Opération Usalama Baharini (« sécurité en mer » en swahili):Les exercices avec les forces navales européennes
La force navale de longue date de l’Union européenne (UE) dans l’océan Indien – l’opération Atalanta – a marqué une première ce mois-ci en organisant avec succès un exercice conjoint avec la marine kenyane.
L’exercice, selon une déclaration du ministère kenyan de la Défense (MoD), visait à renforcer les capacités dans les opérations maritimes avec les partenaires maritimes de ce pays d’Afrique de l’Est. Au programme de l’exercice de cinq jours qui s’est déroulé du 20 au 24 mai, appelé Usalama Baharini (« sécurité en mer » en swahili), il s’agissait d’améliorer l’interopérabilité, le partage d’informations entre les centres d’opérations et « la simulation pratique de la fin légale des navires appréhendés ». délinquants ».
EU NavFor, sous la forme de l’opération Atalanta, a résumé Usalama Baharani comme renforçant la sécurité maritime, la coopération et le dialogue sur les questions de paix et de sécurité régionales ainsi que par le « partage des connaissances entre tous les participants ».
La marine kényane et le service des garde-côtes du Kenya y ont participé.

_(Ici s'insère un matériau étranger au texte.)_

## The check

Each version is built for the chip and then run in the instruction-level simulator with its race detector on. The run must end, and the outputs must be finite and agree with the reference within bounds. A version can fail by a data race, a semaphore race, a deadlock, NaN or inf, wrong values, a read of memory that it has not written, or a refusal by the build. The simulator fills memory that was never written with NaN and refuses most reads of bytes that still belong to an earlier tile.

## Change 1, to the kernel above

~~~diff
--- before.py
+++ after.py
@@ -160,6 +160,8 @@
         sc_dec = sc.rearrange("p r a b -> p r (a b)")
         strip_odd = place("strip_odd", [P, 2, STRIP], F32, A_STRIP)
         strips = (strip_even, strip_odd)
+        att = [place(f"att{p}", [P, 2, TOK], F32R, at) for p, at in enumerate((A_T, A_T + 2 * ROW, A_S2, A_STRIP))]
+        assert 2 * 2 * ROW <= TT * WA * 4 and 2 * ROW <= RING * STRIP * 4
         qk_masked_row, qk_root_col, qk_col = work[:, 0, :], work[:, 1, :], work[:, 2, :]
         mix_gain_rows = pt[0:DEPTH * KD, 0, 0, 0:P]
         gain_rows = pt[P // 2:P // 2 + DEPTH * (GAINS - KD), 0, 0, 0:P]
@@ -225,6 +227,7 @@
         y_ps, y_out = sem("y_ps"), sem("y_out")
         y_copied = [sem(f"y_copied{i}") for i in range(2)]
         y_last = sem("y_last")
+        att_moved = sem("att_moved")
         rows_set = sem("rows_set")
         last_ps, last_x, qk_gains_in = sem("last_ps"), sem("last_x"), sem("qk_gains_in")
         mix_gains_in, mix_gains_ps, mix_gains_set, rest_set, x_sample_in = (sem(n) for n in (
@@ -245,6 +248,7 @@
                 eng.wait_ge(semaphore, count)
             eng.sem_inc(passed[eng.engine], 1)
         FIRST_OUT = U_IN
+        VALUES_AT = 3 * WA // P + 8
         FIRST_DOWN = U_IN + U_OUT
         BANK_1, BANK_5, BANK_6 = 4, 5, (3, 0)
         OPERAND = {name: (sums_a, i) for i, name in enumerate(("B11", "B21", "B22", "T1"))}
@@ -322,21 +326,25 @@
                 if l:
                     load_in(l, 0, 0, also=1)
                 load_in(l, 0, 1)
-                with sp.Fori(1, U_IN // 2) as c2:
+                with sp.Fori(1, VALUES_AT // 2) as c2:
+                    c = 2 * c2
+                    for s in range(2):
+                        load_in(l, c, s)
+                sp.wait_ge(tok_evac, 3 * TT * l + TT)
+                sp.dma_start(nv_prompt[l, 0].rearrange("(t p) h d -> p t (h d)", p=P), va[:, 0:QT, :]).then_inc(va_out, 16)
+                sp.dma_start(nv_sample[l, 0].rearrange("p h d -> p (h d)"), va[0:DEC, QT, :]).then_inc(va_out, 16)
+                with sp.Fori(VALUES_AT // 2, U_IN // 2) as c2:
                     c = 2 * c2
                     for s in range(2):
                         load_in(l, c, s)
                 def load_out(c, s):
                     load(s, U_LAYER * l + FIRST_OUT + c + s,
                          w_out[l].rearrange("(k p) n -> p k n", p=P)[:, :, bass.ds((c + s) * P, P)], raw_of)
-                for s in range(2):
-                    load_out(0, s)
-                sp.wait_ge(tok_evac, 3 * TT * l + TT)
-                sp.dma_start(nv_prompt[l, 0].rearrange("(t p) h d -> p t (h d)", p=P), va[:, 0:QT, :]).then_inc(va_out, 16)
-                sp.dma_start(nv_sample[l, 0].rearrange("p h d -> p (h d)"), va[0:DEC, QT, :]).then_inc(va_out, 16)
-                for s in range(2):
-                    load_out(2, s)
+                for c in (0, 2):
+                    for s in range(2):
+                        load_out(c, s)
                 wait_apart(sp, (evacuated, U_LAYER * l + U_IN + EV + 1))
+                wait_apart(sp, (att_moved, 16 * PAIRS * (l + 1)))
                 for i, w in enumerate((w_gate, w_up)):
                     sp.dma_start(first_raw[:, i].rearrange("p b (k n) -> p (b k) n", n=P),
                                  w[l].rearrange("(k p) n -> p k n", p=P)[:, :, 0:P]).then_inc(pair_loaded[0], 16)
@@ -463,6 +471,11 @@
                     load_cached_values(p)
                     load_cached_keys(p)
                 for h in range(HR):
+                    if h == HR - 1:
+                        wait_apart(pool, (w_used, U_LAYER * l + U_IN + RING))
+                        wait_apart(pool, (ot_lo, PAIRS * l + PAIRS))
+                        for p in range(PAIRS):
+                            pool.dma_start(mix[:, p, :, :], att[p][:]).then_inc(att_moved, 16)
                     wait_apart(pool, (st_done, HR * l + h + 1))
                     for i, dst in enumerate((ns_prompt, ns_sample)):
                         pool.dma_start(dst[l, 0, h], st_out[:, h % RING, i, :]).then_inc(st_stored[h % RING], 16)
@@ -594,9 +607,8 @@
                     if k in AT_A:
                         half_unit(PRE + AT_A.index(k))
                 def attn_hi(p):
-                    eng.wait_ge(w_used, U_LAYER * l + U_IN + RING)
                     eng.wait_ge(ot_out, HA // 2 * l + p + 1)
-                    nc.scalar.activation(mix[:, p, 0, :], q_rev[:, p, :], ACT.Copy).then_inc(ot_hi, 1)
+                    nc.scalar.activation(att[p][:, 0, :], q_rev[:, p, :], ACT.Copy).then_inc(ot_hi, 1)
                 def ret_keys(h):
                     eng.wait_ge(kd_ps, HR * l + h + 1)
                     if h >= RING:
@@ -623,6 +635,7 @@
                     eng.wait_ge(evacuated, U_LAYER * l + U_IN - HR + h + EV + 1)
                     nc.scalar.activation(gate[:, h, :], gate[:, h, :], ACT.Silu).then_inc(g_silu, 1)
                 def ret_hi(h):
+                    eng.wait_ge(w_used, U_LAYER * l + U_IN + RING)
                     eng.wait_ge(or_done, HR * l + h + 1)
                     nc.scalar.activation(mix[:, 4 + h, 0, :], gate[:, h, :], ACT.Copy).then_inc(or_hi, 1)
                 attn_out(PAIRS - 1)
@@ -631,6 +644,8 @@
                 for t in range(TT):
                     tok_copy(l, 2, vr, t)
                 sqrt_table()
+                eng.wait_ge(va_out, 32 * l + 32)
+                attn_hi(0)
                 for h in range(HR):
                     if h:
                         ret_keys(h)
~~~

Une composante du séminaire comprenait des conférences sur les aspects juridiques des opérations en mer et, compte tenu du nombre récent d’incidents de piraterie au large des côtes de l’Afrique de l’Est, sur les opérations d’interdiction maritime.

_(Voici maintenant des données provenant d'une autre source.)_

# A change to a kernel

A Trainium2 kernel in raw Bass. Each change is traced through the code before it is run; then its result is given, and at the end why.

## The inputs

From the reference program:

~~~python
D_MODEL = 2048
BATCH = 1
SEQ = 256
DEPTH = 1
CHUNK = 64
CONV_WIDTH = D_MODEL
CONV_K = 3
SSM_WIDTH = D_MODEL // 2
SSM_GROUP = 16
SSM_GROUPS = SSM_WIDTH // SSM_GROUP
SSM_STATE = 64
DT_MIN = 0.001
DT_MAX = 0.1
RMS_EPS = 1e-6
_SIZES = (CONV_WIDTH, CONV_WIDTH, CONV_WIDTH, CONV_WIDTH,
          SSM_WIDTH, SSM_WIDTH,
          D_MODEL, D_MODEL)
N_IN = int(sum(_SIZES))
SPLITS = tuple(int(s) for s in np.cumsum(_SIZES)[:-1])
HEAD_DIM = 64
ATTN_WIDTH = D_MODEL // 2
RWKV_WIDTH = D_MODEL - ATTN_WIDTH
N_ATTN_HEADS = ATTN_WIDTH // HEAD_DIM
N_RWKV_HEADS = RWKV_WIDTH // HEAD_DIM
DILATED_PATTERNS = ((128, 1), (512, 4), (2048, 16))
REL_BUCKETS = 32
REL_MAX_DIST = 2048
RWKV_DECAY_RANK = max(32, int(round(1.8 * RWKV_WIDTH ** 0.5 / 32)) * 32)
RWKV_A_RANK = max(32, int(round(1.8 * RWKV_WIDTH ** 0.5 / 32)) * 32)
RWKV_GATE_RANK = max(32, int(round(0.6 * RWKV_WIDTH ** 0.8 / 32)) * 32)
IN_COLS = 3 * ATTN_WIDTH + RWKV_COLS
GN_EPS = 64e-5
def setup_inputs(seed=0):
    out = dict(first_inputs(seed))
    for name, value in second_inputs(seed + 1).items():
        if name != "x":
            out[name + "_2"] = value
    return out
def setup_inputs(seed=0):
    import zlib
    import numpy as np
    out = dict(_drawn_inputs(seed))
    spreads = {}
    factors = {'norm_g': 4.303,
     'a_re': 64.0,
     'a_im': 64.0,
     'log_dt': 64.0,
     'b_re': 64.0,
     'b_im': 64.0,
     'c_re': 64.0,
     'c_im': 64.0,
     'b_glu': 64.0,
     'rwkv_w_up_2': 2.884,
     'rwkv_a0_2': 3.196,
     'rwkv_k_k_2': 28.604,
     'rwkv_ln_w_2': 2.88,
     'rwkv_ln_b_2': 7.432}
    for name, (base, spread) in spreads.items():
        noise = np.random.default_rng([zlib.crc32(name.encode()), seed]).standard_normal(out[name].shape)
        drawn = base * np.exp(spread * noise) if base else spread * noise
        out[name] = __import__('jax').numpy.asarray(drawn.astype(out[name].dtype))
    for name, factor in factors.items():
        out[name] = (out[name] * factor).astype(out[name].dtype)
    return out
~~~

La composante pratique, avec l’actuel produit phare d’Atalanta, ITS Martinengo (F596) au centre, a vu toutes les personnes impliquées dans Usalama Baharini appliquer leur formation, leurs connaissances et leur expérience dans des scénarios simulés. Cela considérait la frégate italienne comme un navire pirate présumé, transférant des équipements, des matériaux et du personnel soupçonnés d’être impliqués dans le trafic d’armes et de drogue.
Des simulations impliquant des hélicoptères, des bateaux à grande vitesse et des véhicules aériens sans pilote (UAV) ont permis aux participants d’appliquer les protocoles et les meilleures pratiques à des scénarios réels. Une attention particulière a été accordée à la question des poursuites judiciaires contre les pirates, compte tenu des défis persistants en matière de sécurité maritime en mer Rouge et de la résurgence de la piraterie dans la région.
« Le Kenya et l’UE ont une frontière commune – la mer – et la sécurité et la stabilité de la mer sont la sécurité et la stabilité de nos sociétés. Nous devons ouvrir les yeux sur la mer », a déclaré le commandant des opérations d’Atalanta, le vice-amiral italien Villanueva Serrano, à propos du premier exercice naval conjoint UE-Kenya.
Usalama Baharini a été organisé conjointement par EU NavFor Atalanta, l’Organisation maritime internationale (OMI) et le Département d’État chargé du transport maritime et des affaires maritimes de la République du Kenya. La délégation de l’UE au Kenya a également bénéficié d’un soutien important, avec la participation de l’ambassadrice de l’UE, SE Henriette Geiger, aux différentes parties de l’exercice.